EXERCISE INSTRUCTIONS:
Some entries follow. Reproduce exactly the lines starting at the one with "concourse.bass_interp.WorkerFailure: Worker process" and stopping after the one with "(The other workers'".

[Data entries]
^^^^
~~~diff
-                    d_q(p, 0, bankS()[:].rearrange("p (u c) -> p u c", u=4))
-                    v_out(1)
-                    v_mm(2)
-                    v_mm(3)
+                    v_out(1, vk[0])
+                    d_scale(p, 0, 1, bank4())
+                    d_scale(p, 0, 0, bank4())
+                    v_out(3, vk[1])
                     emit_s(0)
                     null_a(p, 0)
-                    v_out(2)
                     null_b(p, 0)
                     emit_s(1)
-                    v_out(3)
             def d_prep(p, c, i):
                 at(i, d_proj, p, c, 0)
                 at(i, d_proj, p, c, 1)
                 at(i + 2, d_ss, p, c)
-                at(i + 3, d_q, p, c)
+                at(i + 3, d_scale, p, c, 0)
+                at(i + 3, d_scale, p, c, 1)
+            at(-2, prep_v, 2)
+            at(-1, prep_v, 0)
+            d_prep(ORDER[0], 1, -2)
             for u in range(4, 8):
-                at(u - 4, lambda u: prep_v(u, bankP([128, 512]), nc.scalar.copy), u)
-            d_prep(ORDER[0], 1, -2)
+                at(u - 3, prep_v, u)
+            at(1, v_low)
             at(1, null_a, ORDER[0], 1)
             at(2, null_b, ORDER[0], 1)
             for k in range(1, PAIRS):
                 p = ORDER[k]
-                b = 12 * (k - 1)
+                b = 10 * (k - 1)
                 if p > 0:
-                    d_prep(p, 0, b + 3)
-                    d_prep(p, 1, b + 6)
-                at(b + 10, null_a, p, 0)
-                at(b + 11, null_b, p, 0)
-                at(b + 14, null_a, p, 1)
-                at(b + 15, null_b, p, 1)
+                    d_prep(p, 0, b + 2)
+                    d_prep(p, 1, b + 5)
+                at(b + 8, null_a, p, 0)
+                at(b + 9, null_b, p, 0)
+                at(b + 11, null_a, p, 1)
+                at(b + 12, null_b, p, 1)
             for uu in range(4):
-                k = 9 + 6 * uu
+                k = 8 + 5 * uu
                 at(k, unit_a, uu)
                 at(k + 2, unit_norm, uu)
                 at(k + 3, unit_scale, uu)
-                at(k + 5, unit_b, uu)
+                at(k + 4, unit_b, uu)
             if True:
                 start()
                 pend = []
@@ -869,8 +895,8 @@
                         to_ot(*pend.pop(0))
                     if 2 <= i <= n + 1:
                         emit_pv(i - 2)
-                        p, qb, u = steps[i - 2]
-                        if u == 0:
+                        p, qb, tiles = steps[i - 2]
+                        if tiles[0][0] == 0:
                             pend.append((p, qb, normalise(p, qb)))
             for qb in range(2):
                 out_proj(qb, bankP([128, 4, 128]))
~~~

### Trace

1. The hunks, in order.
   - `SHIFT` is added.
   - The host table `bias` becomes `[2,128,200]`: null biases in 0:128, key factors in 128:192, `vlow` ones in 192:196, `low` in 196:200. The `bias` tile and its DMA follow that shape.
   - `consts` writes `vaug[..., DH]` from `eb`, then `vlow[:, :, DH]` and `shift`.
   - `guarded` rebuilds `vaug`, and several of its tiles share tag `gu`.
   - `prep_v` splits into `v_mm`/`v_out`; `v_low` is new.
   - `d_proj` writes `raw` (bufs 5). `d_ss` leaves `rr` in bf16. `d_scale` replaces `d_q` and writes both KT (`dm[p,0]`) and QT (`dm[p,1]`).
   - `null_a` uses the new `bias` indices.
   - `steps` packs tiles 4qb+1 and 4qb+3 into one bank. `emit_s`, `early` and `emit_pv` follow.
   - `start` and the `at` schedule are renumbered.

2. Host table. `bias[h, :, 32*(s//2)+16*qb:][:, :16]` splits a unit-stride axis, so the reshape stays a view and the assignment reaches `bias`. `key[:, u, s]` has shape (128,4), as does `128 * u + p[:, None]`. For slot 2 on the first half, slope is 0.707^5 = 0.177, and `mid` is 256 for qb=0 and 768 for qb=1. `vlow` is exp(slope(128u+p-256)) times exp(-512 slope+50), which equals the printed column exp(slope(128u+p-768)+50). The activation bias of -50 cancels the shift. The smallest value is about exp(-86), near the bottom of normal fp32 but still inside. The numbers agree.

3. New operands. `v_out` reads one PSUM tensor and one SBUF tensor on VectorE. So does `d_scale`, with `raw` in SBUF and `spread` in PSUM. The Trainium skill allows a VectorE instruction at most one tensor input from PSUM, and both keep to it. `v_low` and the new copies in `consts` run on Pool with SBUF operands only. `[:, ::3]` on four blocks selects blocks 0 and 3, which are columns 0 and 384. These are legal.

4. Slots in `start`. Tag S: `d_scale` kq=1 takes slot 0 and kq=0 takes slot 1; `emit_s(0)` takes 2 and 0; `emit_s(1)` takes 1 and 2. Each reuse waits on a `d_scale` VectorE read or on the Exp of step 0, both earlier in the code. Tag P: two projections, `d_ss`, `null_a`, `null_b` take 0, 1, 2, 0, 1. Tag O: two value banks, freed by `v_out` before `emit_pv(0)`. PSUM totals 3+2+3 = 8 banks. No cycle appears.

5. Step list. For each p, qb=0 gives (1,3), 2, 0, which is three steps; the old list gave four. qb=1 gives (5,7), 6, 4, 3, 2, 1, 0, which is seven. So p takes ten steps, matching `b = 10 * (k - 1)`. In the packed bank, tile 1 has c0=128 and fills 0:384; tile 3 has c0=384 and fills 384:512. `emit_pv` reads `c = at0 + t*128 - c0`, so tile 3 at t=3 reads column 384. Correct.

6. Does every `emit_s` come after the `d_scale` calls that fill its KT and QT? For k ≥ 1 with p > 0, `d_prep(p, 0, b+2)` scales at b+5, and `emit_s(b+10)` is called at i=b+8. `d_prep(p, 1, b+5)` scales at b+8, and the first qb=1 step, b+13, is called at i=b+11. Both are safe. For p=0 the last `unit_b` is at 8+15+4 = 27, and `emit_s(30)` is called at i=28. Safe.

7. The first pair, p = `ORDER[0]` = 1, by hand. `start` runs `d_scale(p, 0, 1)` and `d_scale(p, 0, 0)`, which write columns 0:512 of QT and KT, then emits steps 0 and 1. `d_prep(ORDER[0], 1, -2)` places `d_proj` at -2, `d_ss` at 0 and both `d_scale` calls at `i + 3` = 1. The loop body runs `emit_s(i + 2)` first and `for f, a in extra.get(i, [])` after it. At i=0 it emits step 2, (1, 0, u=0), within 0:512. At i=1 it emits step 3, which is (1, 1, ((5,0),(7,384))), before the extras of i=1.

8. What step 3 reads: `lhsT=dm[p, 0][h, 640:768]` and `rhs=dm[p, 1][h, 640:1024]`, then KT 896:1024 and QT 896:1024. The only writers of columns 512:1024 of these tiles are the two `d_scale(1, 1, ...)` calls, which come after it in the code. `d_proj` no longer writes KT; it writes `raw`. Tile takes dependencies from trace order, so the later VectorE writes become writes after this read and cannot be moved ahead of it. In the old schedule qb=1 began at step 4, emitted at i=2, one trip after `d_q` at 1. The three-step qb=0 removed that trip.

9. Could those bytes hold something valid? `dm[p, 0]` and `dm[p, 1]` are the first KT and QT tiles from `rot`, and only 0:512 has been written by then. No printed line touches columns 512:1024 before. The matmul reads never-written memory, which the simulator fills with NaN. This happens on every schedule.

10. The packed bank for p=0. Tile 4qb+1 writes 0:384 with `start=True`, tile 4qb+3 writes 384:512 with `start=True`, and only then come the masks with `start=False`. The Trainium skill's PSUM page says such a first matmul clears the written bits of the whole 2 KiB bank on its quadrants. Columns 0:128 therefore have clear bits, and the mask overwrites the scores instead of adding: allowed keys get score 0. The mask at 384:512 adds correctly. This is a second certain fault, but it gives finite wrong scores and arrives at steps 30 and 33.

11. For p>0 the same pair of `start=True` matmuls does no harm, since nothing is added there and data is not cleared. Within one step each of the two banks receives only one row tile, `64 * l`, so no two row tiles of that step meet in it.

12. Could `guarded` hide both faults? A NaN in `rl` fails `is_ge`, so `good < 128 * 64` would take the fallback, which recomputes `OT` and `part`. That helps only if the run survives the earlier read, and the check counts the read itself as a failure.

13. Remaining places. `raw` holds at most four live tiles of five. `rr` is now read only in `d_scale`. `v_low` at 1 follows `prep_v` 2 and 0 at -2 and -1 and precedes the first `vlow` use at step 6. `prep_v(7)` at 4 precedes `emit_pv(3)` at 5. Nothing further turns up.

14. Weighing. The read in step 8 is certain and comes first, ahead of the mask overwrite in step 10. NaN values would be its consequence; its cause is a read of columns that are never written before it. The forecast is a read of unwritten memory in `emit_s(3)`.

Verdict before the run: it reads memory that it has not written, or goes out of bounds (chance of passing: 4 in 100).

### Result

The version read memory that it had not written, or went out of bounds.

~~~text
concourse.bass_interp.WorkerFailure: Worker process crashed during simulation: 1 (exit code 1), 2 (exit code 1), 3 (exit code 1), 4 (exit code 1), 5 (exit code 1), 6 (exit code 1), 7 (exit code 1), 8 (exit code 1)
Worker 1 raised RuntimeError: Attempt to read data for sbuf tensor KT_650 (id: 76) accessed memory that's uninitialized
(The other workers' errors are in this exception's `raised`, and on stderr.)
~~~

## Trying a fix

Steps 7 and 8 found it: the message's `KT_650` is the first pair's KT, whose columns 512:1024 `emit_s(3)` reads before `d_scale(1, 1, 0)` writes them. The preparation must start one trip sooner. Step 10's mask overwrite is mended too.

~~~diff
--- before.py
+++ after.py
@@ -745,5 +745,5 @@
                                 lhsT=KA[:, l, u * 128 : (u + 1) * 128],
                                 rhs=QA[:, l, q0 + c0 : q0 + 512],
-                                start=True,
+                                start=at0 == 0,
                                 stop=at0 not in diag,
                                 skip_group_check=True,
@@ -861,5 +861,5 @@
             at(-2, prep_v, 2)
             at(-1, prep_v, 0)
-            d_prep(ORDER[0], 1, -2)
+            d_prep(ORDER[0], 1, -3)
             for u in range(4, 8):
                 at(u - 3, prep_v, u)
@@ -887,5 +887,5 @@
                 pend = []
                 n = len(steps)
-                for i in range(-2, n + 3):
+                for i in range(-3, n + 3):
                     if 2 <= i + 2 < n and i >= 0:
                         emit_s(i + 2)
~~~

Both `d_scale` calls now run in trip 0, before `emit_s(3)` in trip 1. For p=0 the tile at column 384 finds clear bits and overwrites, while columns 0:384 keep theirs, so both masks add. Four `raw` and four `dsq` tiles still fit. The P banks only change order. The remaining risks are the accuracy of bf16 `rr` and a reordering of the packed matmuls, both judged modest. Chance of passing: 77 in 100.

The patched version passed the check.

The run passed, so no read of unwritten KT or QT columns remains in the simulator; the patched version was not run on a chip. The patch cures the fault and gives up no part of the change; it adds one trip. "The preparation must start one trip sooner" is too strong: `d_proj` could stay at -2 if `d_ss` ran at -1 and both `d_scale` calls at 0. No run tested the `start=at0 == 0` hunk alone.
^^^^
RESPONSE TO THIS TASK:
concourse.bass_interp.WorkerFailure: Worker process crashed during simulation: 1 (exit code 1), 2 (exit code 1), 3 (exit code 1), 4 (exit code 1), 5 (exit code 1), 6 (exit code 1), 7 (exit code 1), 8 (exit code 1)
Worker 1 raised RuntimeError: Attempt to read data for sbuf tensor KT_650 (id: 76) accessed memory that's uninitialized
(The other workers' errors are in this exception's `raised`, and on stderr.)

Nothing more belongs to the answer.